The Prime Minister recently announced that the UK plans to power every home in the UK with renewable energy by 2030. The initiative would involve a massive expansion of offshore wind generation from 30GW to 40GW. The objective is certainly an ambitious one.

Electricity generation is probably the most eye-catching element of the sustainability debate. There’s no doubt that there will have to be a fundamental shift in how we generate electricity if the nation is to get close to achieving net carbon zero goals.

But there’s also an important debate about the locations where the energy is used – including our homes. Achieving goals for the percentage of energy generated by renewables will be easier if the homes we are building now need to use less of it.

The net carbon zero objective also has to consider how homes are built. Citu estimates that the average house generates over 50 tonnes of CO2 during construction. With a target of over 250,000 new home completions each year, that’s a lot of carbon dioxide potentially going into the atmosphere.

Faster and Greener

That all sets the industry quite a challenge: build over a quarter of a million new homes each year while minimising the carbon emissions during and after construction. The country is still struggling to achieve the first element of that challenge.

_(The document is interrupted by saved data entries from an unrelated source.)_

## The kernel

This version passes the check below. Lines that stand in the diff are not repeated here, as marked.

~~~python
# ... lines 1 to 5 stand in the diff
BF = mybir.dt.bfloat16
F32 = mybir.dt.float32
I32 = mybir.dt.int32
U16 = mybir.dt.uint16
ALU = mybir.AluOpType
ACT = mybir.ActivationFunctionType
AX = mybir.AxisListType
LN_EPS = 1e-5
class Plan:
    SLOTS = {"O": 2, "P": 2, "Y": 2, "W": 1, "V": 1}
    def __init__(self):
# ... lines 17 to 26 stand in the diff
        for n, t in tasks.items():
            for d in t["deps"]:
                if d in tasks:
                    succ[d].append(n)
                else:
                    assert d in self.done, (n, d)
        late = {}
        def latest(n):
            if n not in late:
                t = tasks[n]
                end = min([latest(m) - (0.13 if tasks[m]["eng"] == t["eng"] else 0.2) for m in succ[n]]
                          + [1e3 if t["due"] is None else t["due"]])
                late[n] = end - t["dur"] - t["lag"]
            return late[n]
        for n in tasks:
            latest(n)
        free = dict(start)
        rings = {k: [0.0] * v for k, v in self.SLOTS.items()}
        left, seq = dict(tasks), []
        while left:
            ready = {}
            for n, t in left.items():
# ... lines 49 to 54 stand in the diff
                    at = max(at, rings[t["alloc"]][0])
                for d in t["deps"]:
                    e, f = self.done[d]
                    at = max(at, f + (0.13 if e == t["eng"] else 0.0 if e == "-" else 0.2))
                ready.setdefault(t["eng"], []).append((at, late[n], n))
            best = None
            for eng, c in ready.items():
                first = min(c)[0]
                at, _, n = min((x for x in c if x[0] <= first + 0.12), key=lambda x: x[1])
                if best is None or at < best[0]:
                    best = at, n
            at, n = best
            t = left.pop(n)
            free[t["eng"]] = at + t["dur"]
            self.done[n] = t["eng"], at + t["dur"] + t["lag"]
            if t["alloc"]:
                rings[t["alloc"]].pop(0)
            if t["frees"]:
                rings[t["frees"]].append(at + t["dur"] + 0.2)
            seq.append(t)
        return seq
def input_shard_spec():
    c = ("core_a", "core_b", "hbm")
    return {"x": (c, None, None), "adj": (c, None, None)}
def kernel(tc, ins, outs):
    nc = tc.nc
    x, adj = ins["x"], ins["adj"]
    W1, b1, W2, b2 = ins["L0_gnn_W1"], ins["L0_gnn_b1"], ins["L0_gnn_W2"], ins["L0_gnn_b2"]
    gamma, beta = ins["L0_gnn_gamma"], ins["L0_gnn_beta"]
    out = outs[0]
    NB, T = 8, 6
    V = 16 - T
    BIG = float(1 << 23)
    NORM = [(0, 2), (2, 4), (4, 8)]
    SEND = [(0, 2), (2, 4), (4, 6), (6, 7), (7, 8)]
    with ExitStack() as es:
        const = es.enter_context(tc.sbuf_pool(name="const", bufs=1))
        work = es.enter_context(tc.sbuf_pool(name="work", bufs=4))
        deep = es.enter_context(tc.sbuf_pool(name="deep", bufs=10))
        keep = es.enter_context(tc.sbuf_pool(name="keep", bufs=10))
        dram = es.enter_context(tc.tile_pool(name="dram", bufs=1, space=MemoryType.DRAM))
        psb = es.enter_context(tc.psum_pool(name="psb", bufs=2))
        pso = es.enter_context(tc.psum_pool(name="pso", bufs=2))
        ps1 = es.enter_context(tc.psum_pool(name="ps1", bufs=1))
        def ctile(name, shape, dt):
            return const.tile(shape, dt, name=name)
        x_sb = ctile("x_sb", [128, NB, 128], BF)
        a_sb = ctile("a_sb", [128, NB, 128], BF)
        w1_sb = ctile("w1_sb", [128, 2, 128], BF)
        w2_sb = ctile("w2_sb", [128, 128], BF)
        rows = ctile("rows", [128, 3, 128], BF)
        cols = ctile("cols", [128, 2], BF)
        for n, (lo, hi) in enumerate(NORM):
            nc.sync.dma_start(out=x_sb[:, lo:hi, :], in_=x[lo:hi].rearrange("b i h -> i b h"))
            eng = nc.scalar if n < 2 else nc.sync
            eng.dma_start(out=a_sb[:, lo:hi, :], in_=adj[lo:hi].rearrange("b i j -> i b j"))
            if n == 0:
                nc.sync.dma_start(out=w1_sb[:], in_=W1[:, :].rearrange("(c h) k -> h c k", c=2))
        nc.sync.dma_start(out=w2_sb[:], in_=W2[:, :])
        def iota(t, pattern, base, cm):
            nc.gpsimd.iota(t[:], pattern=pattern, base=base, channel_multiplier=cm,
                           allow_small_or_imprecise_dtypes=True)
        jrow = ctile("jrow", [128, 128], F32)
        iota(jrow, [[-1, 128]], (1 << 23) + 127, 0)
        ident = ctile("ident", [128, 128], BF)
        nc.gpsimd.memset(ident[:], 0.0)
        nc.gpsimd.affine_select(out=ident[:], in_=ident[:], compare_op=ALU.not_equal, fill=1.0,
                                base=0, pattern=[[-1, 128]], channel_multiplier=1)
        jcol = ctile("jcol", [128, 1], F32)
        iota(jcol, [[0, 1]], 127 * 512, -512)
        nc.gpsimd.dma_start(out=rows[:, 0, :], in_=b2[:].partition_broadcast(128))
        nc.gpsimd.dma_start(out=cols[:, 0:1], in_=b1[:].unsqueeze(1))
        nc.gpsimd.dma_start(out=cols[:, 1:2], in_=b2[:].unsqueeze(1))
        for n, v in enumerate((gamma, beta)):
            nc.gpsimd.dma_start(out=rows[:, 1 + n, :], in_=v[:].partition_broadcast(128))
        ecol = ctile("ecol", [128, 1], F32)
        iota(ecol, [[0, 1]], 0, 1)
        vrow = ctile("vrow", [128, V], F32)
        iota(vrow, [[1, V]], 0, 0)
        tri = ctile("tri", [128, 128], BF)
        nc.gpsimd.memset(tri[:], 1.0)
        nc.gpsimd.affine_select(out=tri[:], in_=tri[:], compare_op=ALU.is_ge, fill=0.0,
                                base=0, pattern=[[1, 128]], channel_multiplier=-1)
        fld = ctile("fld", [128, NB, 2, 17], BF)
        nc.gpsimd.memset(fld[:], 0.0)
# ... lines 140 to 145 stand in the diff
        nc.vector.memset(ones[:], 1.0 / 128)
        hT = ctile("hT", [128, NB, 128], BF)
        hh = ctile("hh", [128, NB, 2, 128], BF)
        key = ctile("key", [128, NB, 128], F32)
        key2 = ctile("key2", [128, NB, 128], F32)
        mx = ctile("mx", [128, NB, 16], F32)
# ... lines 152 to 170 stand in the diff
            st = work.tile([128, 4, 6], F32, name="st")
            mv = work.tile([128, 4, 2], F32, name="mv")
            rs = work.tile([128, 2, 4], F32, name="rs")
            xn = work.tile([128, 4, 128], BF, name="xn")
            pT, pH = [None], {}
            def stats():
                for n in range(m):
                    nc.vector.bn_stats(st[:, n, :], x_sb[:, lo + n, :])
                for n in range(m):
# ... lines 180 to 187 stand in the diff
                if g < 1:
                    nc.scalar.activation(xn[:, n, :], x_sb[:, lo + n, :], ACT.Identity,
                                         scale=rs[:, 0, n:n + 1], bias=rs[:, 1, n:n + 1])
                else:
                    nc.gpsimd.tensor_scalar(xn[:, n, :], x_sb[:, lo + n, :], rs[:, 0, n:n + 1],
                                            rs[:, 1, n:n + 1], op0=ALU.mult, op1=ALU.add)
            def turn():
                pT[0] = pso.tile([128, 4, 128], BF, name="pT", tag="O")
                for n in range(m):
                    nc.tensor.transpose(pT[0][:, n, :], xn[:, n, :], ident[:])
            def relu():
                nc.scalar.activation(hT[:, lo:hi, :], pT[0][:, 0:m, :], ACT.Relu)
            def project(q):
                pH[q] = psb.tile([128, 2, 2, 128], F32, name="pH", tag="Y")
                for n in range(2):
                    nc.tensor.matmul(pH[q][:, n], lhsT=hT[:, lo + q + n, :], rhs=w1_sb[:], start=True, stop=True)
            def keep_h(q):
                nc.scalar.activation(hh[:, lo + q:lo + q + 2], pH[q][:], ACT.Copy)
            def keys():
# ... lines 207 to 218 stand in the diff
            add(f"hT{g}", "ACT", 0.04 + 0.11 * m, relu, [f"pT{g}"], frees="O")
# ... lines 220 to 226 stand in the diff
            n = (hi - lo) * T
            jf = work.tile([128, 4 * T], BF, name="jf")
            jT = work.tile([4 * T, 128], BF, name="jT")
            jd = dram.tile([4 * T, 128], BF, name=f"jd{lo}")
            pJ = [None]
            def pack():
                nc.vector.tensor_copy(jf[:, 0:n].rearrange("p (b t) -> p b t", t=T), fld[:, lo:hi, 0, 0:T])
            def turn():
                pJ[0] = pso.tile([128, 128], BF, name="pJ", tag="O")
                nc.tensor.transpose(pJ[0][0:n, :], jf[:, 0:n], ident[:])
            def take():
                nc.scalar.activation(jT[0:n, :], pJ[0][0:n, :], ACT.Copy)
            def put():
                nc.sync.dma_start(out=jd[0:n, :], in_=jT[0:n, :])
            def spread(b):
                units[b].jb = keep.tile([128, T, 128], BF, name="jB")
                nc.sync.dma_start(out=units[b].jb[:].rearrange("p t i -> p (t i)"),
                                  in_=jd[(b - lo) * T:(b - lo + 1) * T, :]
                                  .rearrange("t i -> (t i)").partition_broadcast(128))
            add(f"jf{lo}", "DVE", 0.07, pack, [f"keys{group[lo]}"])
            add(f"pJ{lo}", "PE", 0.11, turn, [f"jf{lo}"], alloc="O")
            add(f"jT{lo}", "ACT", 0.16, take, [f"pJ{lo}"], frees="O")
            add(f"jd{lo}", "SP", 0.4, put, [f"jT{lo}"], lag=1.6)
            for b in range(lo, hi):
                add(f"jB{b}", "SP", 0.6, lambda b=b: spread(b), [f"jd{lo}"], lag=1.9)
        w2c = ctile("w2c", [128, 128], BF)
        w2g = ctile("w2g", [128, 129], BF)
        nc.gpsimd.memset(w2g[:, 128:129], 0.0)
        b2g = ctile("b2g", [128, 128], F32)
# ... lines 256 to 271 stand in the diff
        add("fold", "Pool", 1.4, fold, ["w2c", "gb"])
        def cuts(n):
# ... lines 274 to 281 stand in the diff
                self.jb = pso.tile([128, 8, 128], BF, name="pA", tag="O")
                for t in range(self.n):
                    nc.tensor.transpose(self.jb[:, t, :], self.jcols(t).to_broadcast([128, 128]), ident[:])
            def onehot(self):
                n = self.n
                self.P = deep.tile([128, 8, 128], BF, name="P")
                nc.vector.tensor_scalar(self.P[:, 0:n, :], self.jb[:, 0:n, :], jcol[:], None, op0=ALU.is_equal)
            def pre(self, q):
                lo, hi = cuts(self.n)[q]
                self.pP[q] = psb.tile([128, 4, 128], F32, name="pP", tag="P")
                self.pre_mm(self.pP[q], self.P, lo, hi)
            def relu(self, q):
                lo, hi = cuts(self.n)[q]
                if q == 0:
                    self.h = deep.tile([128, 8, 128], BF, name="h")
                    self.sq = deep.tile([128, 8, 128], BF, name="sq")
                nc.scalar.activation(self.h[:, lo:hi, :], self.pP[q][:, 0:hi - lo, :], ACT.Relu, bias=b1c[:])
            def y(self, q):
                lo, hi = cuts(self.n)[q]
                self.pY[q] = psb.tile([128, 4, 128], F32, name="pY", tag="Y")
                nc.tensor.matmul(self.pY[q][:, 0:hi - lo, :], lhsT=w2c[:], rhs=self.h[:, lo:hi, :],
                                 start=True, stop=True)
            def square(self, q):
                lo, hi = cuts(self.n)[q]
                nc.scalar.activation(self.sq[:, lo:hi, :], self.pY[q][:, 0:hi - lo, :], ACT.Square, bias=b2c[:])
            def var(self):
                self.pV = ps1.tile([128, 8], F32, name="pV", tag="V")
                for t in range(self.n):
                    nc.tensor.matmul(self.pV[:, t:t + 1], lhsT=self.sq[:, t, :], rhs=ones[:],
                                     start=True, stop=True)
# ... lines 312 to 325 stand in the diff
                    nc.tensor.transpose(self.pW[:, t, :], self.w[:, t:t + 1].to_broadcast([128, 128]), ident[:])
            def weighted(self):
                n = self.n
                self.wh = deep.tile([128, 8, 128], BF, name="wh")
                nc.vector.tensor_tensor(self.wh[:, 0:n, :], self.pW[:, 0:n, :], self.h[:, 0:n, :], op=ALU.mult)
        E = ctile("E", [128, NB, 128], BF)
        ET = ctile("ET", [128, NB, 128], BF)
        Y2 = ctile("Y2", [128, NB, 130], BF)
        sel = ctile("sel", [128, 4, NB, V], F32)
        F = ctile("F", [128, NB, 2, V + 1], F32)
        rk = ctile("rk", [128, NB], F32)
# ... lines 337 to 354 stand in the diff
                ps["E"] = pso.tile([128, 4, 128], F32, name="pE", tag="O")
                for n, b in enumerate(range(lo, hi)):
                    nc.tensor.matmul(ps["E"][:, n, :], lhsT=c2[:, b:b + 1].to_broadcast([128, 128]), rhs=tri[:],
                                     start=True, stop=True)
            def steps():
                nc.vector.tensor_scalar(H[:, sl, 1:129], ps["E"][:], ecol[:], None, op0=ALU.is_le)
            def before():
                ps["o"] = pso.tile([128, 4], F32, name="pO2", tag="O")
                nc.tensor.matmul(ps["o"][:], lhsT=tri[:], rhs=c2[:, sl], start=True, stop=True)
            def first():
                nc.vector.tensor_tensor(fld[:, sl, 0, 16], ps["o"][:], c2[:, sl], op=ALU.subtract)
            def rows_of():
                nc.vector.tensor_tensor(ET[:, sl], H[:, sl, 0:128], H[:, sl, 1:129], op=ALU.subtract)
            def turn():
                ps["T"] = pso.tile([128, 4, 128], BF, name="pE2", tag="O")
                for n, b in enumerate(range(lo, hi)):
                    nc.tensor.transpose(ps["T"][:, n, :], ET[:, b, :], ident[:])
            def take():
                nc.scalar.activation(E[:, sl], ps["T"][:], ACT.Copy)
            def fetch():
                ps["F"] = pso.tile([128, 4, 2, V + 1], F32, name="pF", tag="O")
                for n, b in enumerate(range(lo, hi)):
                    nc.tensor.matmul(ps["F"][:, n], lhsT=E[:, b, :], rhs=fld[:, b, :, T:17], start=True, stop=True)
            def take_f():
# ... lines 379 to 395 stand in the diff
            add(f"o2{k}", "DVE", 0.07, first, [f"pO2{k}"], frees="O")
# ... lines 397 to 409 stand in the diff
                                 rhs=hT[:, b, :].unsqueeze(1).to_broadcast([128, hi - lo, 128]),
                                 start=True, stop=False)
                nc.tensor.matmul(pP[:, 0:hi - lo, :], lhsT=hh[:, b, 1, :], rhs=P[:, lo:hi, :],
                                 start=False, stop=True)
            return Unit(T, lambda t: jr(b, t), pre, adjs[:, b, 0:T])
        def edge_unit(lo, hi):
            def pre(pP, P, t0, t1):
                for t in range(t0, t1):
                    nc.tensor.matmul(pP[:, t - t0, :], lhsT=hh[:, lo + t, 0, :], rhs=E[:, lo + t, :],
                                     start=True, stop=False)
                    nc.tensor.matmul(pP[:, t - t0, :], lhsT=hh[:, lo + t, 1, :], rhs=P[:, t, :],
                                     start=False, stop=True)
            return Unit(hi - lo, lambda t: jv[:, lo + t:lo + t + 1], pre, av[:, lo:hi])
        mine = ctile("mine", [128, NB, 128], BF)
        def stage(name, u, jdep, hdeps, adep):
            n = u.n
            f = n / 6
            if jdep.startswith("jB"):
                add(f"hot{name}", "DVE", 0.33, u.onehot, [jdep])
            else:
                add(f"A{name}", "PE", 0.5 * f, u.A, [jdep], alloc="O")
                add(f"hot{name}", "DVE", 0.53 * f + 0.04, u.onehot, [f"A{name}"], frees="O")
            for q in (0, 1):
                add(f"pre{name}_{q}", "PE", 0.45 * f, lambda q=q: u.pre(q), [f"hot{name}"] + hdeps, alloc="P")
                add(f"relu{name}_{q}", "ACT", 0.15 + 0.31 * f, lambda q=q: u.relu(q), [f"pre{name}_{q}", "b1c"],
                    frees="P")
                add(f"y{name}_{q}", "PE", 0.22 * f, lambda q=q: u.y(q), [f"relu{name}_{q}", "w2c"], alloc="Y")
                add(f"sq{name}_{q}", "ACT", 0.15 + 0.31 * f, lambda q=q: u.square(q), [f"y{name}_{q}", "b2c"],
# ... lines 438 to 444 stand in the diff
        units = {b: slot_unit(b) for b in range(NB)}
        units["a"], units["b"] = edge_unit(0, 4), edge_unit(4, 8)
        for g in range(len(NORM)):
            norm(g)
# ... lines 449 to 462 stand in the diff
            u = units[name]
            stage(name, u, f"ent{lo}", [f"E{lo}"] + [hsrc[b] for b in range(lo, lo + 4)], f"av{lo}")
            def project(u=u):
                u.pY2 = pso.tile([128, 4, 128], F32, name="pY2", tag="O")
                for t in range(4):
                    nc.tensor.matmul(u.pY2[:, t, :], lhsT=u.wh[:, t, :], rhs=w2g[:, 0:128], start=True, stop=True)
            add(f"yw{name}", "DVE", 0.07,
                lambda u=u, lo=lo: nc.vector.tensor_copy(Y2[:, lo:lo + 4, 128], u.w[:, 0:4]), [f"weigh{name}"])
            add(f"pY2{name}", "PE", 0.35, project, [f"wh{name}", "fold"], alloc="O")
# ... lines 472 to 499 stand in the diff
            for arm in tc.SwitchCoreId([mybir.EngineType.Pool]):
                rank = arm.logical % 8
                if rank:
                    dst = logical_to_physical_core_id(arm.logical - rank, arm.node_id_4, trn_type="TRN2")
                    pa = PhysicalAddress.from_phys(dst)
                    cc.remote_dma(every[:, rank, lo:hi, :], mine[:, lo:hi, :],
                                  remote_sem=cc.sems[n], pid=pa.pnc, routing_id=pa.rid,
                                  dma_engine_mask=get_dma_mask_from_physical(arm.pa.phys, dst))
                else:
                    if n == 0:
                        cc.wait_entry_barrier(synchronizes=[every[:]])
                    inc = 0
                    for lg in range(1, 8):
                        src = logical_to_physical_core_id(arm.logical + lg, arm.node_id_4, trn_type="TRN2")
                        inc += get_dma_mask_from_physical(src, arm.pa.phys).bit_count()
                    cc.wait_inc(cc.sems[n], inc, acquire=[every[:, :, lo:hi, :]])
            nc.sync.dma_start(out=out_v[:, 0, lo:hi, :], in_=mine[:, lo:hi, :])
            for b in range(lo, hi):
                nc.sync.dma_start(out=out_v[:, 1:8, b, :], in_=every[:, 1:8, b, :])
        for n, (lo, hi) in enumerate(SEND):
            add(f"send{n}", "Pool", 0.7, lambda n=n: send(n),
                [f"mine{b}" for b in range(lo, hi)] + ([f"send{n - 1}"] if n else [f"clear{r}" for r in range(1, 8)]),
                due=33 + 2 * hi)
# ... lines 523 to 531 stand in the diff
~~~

It’s time to stop kicking this challenge down the road and start looking seriously at the practical options available, right now, to help meet these goals. Which means that the time for widespread adoption of offsite construction is now – not some undefined point in the future. Greater adoption of MMC with a ‘can-do’ culture of collaboration and innovation makes it possible to dramatically increase the supply of good quality homes and tackle carbon emission targets.

Offsite and Net Zero Carbon

Offsite construction methods use more sustainable construction materials such as responsibly-sourced timber. This material has the added advantage of storing carbon as trees grow. Construction using MMC consumes less energy and the controlled manufacturing process creates more energy-efficient buildings in the long-term.

Offsite brings repeatability and the opportunity to standardise the design of building elements. This drives out the maximum amounts of time, cost and uncertainty from the process. Greater standardisation of products and processes will produce economies of scale that will allow homes to be completed even faster and more cost-effectively.

With over a quarter of a million homes being built each year, the choices we make now could massively help or hinder progress towards a net carbon zero economy. If we want to be sustainable we have to change how we build and do it at scale.